Change is all around us but we must not be seen as mere supplicants at the gates of the stronger in the economic world. For sure the pound is down, but then the stock market at FTSE level is higher than before 23 June, unemployment in the UK is low and the envy of the western world and investment is quite good into UK business and industry, even if productivity is a bit ho-hum and strongly in the “Must do better” box. The recent fall in the pound/euro cross rate or the 10% devaluation of the pound against the dollar should be seen as radically reducing the cost base of UK manufacturing, already with a strong underpinning economic base, as it exports into Europe or the US—if these changes in the exchange rates are taken advantage of, together with the excellent proposals from the Chancellor of the Exchequer to cut UK corporation tax in short order, which is a pledge that I hope to see kept to in future months.
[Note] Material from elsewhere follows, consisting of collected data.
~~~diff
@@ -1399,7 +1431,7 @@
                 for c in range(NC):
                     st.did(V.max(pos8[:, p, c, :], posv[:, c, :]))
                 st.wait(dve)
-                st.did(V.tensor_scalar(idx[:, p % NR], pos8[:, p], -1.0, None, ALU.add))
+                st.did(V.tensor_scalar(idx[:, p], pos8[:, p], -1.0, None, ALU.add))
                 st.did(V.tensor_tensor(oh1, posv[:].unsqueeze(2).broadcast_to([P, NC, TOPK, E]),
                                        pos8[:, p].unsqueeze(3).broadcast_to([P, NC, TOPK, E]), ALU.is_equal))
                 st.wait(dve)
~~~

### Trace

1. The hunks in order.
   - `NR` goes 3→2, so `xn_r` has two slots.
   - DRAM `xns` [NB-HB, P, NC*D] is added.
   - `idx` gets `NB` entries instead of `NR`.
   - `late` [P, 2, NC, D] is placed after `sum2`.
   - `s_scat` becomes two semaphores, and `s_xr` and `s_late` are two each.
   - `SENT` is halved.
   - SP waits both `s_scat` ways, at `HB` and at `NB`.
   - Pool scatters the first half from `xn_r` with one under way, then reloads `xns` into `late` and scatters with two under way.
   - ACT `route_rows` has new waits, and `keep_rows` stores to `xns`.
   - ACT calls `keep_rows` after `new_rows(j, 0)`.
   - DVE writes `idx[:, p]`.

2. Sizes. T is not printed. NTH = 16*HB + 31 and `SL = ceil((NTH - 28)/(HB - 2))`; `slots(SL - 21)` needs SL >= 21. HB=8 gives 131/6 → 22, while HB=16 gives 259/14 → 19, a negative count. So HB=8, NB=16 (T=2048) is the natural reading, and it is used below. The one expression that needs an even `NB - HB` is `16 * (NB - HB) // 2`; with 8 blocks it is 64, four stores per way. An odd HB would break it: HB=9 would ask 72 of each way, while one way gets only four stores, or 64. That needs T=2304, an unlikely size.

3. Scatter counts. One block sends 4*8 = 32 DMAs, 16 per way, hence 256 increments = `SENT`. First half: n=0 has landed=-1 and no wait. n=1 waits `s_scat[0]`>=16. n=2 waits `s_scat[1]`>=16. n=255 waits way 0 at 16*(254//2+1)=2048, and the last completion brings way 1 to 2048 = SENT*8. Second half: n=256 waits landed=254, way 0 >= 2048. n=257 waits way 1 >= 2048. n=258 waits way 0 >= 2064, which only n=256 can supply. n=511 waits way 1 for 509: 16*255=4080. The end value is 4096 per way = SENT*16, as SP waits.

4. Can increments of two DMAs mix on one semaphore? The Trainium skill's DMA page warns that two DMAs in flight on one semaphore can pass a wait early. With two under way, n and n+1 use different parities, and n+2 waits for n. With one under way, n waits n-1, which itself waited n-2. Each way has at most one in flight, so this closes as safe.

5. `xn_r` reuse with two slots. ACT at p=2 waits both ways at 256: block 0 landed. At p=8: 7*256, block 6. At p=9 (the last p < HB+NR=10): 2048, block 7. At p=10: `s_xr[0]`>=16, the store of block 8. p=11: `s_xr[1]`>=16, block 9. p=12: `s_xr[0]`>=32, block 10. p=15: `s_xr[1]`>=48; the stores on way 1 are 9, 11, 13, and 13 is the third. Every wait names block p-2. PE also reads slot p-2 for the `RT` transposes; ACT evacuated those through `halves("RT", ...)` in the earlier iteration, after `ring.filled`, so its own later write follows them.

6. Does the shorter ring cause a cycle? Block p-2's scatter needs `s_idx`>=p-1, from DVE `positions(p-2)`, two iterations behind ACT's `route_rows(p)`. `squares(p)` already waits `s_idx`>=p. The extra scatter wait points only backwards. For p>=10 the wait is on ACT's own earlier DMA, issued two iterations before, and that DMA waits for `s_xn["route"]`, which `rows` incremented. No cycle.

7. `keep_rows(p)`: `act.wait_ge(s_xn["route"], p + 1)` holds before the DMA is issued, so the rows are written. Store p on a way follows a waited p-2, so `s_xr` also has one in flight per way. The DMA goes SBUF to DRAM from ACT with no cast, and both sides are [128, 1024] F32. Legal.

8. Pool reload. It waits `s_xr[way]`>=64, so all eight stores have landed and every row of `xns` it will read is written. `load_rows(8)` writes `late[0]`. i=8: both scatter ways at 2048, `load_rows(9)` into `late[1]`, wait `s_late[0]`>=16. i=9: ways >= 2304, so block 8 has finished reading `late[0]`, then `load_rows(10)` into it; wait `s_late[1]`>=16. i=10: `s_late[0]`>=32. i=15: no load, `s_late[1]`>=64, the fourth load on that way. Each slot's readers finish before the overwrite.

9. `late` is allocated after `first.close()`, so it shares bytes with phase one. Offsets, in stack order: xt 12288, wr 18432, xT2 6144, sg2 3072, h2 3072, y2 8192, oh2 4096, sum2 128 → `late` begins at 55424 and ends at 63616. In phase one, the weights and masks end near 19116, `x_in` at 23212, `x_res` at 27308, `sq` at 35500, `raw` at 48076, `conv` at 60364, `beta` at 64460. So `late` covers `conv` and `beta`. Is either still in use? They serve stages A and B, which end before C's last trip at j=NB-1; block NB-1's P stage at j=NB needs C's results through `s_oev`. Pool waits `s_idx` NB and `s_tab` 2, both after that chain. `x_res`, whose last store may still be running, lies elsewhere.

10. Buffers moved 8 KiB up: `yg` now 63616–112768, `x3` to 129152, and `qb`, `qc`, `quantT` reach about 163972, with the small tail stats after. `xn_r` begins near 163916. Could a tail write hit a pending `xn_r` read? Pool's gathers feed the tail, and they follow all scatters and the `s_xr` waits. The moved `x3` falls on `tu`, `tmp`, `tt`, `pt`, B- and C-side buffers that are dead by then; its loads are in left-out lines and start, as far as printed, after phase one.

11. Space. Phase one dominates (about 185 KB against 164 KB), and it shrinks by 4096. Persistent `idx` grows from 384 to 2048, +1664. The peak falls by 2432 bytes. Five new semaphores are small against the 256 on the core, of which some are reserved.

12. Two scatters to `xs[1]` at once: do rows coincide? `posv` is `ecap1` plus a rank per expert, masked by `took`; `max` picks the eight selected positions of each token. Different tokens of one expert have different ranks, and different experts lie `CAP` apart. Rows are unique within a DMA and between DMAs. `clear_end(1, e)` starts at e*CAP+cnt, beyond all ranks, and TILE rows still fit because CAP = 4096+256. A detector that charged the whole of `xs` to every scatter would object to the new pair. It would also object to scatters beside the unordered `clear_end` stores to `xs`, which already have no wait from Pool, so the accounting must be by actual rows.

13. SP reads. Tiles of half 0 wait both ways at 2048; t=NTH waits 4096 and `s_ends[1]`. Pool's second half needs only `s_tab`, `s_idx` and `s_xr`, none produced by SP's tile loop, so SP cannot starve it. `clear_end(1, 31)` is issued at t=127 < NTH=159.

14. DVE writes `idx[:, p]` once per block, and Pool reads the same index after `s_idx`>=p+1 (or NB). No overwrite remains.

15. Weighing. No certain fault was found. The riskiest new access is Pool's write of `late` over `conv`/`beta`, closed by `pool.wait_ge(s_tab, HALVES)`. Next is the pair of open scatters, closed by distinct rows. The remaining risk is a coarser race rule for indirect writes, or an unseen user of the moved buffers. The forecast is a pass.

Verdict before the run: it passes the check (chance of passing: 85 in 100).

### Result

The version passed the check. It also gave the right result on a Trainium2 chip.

Equally, on trade itself, President Obama said that in his view Britain would be at the back of the trade treaty queue. We will see about that. Australia, India, Mexico, South Korea, New Zealand and others have all expressed interest in new deals. I hope the United Kingdom will pursue those with vigour while at the same time we continue to trade with Europe, a much-valued customer for what we do but also a major market in both directions, because it wishes to sell to us. Therefore we must respect our close neighbours, allies and friends. However, in the coming months both sides will, post that decision-night shock, realise that getting bogged down into difficult discussions of a never-ending sort about access to the single market for goods will turn out to be a bad for world trade and European trade. This process cannot drag on forever, so we should simply apply World Trade Organization rules after, say, a 24-month period after the exercise of EU Article 50 unless we agree otherwise in specific areas, if agreement does not happen during that period.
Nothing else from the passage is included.